Data as an outcome or asset. What is the role that philanthropy can take that can create the incentive for people to use it. He talked about the consequences of not valuing data as a outcome with a story about EveryBlock. It is not just the software and technology platform, it is the data. How do we protect data streams that in the public interest?
The data streams through nonprofit activities are not just by-products – they are important. We to think about our relationship with those new data streams? May be generated as a by-product of activity. He suggested the need for open source licenses for data and research should be available openly within a year.
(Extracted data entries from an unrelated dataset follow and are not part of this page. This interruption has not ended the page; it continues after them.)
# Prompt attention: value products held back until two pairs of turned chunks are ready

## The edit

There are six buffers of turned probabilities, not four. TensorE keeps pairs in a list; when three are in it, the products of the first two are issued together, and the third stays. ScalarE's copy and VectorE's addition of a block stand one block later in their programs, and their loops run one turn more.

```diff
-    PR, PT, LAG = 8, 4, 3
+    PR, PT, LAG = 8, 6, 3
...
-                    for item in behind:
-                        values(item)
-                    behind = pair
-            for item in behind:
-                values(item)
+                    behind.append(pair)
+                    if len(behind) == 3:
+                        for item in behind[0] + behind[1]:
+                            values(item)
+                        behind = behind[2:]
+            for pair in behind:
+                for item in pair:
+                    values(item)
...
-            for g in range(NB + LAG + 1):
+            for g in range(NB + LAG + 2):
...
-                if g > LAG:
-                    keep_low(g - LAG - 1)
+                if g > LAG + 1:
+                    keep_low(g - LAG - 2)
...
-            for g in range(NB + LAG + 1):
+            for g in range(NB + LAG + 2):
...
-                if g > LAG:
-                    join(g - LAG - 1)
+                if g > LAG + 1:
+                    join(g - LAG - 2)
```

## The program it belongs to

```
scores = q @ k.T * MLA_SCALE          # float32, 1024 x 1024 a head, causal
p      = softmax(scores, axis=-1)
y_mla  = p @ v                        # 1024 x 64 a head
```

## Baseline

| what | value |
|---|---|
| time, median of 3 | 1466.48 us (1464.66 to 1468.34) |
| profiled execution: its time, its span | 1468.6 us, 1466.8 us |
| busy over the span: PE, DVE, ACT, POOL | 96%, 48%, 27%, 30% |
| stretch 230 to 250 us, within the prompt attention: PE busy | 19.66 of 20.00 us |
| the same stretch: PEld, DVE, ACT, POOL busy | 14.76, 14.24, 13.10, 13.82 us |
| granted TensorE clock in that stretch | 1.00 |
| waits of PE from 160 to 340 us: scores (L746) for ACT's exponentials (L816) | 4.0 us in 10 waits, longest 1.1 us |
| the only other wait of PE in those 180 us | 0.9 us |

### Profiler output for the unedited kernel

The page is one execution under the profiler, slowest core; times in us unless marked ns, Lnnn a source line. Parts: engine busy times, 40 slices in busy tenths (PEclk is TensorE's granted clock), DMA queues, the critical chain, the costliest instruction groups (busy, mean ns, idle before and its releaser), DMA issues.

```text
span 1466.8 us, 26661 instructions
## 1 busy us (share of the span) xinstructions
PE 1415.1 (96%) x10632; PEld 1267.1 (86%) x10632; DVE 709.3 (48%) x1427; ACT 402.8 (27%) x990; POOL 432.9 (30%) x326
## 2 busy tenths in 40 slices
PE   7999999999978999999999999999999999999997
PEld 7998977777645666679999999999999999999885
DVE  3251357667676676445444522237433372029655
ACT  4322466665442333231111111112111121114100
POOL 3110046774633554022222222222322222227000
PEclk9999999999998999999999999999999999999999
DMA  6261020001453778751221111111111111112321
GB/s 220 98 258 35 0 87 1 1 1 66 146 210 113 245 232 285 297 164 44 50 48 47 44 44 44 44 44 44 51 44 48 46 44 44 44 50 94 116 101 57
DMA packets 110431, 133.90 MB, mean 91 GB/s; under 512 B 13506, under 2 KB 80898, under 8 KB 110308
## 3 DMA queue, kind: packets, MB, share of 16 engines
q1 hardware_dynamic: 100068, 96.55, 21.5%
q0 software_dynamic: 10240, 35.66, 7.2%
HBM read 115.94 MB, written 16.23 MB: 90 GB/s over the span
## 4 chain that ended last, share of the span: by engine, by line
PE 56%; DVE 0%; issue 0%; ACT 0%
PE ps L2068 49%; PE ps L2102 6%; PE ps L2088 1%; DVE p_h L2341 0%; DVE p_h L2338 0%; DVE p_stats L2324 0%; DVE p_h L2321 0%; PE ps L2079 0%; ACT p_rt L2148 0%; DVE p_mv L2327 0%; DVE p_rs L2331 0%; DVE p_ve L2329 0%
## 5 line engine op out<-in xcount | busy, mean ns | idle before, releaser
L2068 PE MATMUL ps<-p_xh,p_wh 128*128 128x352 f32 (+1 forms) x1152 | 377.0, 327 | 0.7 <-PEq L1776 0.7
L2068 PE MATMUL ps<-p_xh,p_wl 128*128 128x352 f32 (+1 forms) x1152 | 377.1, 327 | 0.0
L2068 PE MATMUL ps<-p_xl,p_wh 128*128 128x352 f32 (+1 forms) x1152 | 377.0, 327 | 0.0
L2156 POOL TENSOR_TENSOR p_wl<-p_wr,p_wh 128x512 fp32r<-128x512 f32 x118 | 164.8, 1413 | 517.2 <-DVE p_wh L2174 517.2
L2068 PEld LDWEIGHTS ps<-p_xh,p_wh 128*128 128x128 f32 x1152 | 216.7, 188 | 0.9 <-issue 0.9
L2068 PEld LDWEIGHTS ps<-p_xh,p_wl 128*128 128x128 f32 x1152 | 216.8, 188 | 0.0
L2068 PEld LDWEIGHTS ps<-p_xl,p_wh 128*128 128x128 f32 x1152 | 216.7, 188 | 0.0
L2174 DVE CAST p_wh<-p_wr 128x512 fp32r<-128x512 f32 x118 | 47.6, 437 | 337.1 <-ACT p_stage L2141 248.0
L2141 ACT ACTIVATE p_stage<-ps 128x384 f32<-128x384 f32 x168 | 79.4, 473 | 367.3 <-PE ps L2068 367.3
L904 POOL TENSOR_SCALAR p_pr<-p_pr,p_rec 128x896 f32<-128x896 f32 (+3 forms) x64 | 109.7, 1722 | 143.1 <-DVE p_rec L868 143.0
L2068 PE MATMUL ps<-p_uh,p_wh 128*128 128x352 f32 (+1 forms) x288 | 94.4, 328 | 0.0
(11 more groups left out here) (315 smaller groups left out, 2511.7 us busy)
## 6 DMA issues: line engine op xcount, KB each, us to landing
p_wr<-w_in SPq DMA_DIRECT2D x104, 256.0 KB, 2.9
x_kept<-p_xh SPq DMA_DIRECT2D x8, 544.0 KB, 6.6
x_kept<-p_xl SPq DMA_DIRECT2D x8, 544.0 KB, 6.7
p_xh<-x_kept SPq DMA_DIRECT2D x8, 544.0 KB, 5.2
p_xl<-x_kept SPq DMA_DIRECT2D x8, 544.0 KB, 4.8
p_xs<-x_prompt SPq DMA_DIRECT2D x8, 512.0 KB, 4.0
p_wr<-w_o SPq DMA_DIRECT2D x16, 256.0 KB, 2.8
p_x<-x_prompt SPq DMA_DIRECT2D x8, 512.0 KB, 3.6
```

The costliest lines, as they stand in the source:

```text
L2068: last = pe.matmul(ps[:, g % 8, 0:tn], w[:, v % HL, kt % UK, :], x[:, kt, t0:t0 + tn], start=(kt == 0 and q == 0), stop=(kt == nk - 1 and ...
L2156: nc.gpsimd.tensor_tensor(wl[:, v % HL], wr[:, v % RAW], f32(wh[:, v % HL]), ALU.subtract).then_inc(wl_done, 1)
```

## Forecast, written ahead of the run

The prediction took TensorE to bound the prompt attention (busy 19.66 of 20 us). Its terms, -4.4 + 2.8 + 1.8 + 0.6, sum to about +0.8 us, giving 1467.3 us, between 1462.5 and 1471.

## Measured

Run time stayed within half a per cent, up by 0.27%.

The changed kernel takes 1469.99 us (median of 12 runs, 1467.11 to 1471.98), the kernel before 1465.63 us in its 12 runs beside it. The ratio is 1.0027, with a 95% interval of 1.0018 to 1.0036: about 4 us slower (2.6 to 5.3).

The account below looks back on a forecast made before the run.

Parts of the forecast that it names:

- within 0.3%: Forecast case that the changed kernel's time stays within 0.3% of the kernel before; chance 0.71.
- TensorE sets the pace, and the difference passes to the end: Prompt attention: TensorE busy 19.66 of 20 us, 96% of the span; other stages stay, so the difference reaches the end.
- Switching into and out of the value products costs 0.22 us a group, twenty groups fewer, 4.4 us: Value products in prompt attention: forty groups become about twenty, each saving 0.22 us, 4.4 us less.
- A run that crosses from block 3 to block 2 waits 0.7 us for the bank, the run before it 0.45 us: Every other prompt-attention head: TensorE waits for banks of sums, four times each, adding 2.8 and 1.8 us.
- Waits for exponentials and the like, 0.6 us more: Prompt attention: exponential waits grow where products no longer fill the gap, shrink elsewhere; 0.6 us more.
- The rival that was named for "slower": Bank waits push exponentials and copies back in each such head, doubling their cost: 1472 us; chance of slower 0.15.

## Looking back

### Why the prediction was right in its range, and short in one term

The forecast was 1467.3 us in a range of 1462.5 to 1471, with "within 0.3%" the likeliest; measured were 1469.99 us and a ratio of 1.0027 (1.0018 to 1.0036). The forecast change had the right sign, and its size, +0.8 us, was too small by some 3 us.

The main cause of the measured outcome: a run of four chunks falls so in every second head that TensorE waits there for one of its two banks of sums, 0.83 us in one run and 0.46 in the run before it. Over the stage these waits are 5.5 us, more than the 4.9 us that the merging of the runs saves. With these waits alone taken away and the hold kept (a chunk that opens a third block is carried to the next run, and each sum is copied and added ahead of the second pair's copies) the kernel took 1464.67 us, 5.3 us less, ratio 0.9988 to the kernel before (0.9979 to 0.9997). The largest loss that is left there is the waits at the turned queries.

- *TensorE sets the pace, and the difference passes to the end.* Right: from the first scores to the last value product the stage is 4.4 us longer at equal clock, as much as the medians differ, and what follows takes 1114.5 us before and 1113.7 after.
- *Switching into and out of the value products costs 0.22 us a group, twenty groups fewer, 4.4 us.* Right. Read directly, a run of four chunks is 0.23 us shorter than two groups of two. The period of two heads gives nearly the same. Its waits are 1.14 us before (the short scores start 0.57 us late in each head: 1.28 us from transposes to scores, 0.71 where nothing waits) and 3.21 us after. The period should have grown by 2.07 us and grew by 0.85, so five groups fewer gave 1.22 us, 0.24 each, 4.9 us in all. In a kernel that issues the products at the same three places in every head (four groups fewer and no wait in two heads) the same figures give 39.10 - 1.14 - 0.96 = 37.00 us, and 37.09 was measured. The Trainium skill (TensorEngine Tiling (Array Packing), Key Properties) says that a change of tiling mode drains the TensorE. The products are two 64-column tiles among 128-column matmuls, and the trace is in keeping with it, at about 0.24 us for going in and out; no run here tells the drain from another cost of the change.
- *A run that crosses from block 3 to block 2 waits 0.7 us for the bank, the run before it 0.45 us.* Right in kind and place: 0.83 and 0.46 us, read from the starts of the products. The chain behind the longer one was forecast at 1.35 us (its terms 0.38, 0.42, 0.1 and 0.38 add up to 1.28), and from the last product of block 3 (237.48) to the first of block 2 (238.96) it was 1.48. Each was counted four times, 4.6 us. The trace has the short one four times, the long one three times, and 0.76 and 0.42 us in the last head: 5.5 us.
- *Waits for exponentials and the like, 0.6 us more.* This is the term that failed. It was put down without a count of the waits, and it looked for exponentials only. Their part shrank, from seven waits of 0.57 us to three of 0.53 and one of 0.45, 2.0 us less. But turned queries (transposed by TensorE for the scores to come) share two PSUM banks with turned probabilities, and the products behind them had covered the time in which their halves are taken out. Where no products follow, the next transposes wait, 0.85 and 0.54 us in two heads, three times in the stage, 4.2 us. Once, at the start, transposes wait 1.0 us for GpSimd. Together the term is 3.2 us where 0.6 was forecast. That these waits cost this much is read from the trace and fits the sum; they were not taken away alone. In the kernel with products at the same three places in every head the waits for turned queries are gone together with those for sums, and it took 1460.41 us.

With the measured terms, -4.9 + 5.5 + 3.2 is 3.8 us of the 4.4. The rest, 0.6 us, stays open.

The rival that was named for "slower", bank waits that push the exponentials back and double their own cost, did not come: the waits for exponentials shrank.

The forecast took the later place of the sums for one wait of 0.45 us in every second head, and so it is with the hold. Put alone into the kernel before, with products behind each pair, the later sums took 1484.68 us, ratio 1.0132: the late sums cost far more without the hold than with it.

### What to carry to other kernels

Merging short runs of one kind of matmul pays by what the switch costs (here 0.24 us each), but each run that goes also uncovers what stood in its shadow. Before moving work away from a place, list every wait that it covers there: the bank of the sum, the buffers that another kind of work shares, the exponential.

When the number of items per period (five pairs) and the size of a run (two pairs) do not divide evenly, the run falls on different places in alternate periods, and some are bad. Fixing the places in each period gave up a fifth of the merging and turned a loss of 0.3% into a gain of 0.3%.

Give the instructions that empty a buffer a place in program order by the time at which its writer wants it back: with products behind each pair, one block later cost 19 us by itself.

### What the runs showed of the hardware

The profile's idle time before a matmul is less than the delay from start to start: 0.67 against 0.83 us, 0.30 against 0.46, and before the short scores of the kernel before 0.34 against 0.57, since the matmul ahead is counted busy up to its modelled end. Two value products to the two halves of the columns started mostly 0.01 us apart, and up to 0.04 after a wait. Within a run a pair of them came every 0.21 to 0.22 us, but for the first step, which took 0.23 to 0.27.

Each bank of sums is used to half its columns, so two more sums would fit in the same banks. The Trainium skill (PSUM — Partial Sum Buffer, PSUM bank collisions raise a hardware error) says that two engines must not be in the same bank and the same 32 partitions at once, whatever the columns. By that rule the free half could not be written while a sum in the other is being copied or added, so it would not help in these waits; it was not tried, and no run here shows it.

IssueLabs is a great start.
He also asked about the capacity of nonprofits to use the data once it is opened up? Jacob Harold essentially asked, “If we build it, will they come?” Patel observed that “Not every nonprofit will have the capacity to hire a data scientist.” While there are great resources to find them to volunteer, there needs to be more shared resources and capacity building. In addition to capacity building, there needs to be standardization, tools, and visualization resources. No infrastructure to do this! Patel pointed out that we need to think back to twenty years ago when using the Internet was new – and what systems wide infrastructure and capacity building systems did the sector put into place?
This was a stimulating session about data in the social sector and what is needed to make it actionable and useful. The idea is geeky as Darin points out, but also exciting.
What you think is needed for nonprofits to embrace the data? What systems level interventions are needed to improve the nonprofit sector’s capacity to embrace data — not only collect, but to make sense and apply?